***** SUPPLIED DATA *****

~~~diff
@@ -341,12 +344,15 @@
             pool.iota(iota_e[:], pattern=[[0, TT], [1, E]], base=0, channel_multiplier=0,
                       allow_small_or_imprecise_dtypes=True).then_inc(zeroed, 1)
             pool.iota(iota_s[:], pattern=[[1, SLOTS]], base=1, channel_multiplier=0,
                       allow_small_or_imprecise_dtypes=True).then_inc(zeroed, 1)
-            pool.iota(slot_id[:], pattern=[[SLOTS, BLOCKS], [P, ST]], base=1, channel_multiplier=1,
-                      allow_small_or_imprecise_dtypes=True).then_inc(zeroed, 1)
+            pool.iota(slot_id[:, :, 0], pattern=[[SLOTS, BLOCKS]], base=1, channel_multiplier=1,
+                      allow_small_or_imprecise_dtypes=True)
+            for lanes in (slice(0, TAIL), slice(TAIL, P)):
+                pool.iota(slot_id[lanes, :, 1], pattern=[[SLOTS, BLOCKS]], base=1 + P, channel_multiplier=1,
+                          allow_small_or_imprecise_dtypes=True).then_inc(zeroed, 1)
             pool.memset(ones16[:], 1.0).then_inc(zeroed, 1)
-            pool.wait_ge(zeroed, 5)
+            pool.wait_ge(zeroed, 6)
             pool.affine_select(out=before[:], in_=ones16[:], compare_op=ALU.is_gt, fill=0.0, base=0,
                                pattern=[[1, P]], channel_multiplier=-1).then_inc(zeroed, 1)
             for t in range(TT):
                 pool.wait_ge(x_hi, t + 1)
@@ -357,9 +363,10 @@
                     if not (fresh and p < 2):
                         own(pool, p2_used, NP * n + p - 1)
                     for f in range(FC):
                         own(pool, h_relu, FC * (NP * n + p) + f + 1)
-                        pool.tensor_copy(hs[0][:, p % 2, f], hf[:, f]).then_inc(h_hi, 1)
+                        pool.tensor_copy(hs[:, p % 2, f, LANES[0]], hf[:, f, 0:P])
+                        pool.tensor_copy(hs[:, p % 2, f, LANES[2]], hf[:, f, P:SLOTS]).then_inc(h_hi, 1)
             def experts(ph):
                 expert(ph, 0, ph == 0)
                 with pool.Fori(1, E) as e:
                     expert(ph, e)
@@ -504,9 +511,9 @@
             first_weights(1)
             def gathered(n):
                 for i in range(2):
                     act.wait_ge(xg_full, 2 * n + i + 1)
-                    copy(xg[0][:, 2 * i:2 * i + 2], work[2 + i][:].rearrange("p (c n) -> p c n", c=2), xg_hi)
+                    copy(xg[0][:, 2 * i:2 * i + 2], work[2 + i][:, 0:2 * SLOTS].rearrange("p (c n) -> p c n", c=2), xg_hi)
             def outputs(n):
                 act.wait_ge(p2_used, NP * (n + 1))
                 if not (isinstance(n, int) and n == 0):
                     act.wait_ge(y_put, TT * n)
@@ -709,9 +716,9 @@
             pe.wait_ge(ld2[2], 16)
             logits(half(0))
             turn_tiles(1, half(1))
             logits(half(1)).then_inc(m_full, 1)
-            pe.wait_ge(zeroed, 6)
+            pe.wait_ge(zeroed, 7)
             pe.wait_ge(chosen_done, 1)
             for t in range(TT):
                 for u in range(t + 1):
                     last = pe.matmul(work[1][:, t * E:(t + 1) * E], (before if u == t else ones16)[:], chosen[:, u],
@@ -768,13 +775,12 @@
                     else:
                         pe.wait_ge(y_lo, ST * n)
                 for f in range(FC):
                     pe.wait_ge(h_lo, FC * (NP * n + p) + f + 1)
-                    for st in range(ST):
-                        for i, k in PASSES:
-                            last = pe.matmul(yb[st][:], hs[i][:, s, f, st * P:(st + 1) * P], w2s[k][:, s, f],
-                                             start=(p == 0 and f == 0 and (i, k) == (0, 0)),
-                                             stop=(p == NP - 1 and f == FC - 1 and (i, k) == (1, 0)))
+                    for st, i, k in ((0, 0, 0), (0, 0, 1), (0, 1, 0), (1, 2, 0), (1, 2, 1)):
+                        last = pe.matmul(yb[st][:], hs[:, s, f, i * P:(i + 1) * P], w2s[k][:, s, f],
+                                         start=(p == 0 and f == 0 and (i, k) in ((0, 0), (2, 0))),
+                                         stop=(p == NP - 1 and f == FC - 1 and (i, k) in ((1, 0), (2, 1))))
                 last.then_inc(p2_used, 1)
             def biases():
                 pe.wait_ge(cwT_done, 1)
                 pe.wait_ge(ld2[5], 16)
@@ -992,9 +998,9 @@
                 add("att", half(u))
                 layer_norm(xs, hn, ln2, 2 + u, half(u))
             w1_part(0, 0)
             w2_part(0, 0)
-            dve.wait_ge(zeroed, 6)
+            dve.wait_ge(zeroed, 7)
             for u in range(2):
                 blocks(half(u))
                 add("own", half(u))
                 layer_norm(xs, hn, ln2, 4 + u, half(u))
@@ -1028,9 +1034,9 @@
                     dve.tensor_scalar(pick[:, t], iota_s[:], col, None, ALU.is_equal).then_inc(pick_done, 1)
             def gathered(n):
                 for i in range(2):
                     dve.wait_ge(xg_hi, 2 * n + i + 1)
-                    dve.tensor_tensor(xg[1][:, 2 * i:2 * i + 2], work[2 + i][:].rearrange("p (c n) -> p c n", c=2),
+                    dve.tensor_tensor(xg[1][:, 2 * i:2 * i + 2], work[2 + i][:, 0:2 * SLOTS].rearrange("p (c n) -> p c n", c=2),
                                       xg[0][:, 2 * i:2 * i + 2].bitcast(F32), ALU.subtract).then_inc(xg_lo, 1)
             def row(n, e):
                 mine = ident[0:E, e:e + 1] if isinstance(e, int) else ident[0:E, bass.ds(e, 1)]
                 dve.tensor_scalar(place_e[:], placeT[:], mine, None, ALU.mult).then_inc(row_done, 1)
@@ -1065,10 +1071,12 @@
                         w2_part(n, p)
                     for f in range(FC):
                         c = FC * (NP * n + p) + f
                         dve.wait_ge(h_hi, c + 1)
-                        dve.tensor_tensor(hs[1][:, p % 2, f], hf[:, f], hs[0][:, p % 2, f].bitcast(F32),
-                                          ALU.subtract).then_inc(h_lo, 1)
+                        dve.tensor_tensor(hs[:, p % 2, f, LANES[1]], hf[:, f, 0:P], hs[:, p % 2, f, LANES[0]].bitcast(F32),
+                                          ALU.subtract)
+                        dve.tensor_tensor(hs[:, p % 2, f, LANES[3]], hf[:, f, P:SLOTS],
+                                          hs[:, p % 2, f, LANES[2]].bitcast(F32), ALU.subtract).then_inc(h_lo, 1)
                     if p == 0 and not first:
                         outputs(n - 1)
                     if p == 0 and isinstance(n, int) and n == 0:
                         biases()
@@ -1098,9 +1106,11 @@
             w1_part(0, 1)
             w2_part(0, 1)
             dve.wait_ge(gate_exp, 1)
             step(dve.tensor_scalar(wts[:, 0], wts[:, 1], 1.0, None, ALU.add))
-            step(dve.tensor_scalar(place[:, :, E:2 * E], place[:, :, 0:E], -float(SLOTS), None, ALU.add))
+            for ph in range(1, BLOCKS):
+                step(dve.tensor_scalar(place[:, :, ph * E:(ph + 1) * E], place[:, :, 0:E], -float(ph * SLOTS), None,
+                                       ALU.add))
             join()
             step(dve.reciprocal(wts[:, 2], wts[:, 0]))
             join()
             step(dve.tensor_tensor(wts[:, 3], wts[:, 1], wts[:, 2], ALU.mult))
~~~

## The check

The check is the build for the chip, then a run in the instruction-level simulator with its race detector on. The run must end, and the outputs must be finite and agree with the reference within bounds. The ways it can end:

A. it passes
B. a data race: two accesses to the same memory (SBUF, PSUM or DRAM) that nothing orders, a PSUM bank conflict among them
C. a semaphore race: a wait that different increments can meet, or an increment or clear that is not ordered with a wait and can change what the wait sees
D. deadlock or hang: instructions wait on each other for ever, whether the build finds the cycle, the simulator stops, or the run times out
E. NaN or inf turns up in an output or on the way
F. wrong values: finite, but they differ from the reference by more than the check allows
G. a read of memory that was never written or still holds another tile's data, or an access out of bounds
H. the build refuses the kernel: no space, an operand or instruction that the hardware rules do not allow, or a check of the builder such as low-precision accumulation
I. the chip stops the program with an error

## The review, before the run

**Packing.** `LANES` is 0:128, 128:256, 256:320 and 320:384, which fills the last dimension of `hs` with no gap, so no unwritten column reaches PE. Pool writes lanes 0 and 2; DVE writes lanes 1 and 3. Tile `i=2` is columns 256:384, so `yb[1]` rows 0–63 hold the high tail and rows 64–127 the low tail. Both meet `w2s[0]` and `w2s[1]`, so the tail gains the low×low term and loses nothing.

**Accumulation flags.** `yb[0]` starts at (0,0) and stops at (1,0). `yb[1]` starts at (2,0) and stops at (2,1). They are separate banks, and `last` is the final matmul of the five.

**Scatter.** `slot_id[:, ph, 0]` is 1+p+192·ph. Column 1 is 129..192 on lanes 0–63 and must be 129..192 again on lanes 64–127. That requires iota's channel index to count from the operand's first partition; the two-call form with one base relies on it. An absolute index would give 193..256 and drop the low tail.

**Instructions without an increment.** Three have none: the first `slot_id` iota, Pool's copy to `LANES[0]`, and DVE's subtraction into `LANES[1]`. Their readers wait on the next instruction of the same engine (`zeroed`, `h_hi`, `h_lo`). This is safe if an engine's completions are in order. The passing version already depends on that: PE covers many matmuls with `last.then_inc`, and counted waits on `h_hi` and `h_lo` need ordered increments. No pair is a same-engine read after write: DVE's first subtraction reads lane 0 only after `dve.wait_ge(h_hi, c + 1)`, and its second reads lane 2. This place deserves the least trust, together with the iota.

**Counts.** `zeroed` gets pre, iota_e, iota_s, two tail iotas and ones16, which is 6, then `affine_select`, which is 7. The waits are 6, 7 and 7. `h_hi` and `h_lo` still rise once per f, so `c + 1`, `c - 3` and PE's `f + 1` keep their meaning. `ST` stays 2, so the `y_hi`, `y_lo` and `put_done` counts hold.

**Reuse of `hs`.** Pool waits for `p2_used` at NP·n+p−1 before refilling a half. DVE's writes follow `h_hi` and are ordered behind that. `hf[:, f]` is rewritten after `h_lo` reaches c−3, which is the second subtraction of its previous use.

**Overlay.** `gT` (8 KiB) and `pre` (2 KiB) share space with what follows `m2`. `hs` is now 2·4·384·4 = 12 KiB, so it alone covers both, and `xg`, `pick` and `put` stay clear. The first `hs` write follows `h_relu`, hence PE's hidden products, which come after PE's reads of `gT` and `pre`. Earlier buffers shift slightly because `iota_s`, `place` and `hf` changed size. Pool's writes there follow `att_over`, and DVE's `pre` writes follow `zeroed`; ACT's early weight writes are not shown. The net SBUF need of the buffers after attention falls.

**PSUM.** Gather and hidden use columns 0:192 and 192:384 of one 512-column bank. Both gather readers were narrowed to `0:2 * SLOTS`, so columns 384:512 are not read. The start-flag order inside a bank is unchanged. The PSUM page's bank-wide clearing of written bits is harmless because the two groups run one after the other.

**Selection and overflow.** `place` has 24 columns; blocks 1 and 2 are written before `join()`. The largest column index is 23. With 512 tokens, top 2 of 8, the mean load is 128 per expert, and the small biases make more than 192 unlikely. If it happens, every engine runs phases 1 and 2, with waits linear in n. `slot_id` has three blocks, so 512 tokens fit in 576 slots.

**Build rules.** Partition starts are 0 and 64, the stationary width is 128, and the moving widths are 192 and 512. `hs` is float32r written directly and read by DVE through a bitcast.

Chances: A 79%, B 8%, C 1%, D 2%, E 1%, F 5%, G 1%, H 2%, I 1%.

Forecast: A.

*****

The answer must be every line from the records above that contains the word "chip", copied in full.

*OUTPUT FOR THIS TASK*.
The check is the build for the chip, then a run in the instruction-level simulator with its race detector on. The run must end, and the outputs must be finite and agree with the reference within bounds. The ways it can end:
I. the chip stops the program with an error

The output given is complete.